Whitepaper

Why contract playbooks are essential (and easier than ever to set-up)

Unleash the Power of Contract Playbooks: Discover the essential steps to create and optimise playbooks for streamlined contract negotiation, improved outcomes, and significant time and cost savings in less than 3 hours.

June 22, 2023

Summary

Contract playbooks are now more important and easier to create than ever but are unfortunately still underused. While critics express doubts about their use and overall effectiveness over the perceived time investment and their alleged inflexibility, the availability of better contract data and analytics and the technology to digitise playbooks are heralding an exciting time for the playbook. 

We set out below the key ingredients of an effective playbook and our guide to setting up a playbook in less than 3 hours.  

The benefits: time and money saved; better outcomes; demonstrated business value added by the legal team.

What is a contract playbook?

Contract playbooks come in different shapes and sizes, but broadly it is a guide that:

  • Identifies the key points that are repeatedly negotiated in a contract and providing ideal and fall-back positions on those points
  • Gives clear explanations to juniors or business colleagues on the desired outcomes and their importance 
  • Sets out any escalation points that need sign-off by seniors or other departments
  • Gives appropriate contract wording to achieve the desired outcome
  • Often contains the workflow and process around contract finalisation 

What are the benefits?

The benefits include time saved training colleagues and reviewing contracts, better business outcomes, more consistency and a framework that allows for constant review of risk and business objectives across a contract portfolio. It provides a benchmark that can adapt to real world conditions over time. 

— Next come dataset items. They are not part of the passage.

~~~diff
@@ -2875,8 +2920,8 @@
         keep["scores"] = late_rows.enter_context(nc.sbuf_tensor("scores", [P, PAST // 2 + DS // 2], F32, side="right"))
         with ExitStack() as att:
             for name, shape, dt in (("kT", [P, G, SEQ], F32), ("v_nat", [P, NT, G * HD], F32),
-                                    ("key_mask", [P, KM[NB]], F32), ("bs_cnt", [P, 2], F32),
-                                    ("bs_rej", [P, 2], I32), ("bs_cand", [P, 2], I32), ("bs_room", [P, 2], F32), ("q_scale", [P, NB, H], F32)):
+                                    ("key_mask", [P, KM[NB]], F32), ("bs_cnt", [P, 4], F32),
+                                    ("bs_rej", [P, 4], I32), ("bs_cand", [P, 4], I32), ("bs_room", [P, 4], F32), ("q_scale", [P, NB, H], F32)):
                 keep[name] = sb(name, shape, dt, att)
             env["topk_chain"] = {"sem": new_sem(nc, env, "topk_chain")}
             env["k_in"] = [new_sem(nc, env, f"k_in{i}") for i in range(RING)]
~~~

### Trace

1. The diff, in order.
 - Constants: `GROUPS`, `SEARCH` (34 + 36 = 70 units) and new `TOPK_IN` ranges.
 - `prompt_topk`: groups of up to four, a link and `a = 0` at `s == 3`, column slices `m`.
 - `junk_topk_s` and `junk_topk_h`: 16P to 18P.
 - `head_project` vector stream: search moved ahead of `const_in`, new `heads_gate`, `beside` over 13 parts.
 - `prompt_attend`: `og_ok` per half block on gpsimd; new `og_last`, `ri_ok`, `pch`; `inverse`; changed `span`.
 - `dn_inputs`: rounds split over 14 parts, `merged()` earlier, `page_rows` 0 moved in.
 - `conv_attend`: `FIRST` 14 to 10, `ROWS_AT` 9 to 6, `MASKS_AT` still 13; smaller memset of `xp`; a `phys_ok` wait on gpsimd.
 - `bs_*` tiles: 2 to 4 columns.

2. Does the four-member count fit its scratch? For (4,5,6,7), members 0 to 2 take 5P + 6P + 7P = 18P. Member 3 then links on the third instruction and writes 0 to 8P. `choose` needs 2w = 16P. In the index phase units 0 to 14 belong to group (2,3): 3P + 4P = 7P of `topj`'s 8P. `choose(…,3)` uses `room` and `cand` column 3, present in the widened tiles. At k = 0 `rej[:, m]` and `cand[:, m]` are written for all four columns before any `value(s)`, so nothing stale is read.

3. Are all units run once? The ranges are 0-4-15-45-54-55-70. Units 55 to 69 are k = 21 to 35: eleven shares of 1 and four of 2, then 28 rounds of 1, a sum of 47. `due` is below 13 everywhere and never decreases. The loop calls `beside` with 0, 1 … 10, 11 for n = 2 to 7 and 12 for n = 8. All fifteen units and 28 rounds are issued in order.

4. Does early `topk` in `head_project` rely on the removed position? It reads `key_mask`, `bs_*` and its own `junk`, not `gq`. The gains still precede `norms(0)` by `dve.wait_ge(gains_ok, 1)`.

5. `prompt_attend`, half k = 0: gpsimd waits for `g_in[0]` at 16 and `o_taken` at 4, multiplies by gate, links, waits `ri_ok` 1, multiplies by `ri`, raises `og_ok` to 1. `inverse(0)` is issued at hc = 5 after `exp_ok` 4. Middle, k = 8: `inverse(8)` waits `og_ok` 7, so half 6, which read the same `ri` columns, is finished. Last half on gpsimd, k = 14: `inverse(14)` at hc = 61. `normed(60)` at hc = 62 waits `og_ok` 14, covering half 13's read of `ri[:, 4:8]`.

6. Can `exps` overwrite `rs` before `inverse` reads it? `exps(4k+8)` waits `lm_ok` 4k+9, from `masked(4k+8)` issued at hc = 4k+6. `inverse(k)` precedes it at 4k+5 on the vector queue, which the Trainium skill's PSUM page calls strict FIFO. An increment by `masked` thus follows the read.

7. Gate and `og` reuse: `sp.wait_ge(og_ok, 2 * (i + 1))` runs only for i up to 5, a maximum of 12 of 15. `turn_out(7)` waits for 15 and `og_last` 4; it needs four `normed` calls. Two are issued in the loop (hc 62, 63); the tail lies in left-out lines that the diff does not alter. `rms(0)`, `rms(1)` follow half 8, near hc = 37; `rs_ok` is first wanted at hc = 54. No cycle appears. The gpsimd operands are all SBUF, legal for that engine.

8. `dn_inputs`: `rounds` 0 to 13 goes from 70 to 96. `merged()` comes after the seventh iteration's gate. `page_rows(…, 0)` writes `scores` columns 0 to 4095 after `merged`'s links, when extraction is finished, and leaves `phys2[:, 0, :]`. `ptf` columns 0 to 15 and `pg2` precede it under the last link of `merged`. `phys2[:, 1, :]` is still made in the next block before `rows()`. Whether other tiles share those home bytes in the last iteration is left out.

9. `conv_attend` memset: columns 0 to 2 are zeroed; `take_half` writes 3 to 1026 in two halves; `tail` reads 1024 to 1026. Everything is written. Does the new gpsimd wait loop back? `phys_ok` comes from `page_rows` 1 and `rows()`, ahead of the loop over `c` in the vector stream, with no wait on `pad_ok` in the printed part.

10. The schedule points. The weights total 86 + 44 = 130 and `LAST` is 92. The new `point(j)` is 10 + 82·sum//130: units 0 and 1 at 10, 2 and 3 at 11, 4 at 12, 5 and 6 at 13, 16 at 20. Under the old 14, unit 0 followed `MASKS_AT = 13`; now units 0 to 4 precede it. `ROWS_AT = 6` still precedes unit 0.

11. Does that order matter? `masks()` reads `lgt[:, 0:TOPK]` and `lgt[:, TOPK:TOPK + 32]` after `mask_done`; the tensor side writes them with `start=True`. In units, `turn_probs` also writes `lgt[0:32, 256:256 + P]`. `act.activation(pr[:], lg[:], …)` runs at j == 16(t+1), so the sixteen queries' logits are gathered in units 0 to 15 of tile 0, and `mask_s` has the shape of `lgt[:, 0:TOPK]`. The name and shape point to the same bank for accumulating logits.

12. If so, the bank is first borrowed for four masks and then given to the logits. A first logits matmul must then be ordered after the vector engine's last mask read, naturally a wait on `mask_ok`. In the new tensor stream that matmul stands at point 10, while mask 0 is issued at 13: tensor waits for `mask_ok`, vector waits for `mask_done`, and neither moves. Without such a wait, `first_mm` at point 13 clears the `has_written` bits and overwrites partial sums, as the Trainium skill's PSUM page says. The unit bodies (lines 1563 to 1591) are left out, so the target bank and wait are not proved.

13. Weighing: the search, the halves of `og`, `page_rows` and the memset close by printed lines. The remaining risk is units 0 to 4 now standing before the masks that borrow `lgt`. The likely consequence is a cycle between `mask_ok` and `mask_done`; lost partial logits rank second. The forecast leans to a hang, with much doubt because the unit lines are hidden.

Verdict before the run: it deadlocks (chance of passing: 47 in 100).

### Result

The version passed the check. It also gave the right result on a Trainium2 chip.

Contract review can also be flexibly deployed between internal legal, contract managers, business managers and external providers - meaning better and cheaper resourcing with the same outcomes. 

Why are they underused?

While this sounds fine in theory, the devil is in the detail and playbooks aren’t universally popular. Mainly, the perceived upfront time investment, lack of flexibility and the tendency to over complicate puts people off. Some playbooks run to 20-30 pages in quite a dense format, as seen in the image below. There is often a misconception that they need to capture all or nearly all of the negotiation points and provide hard and fast rules. This needn’t be the case. Indeed, one of the most satisfying aspects of negotiating contracts is the exercise of common sense and judgment. 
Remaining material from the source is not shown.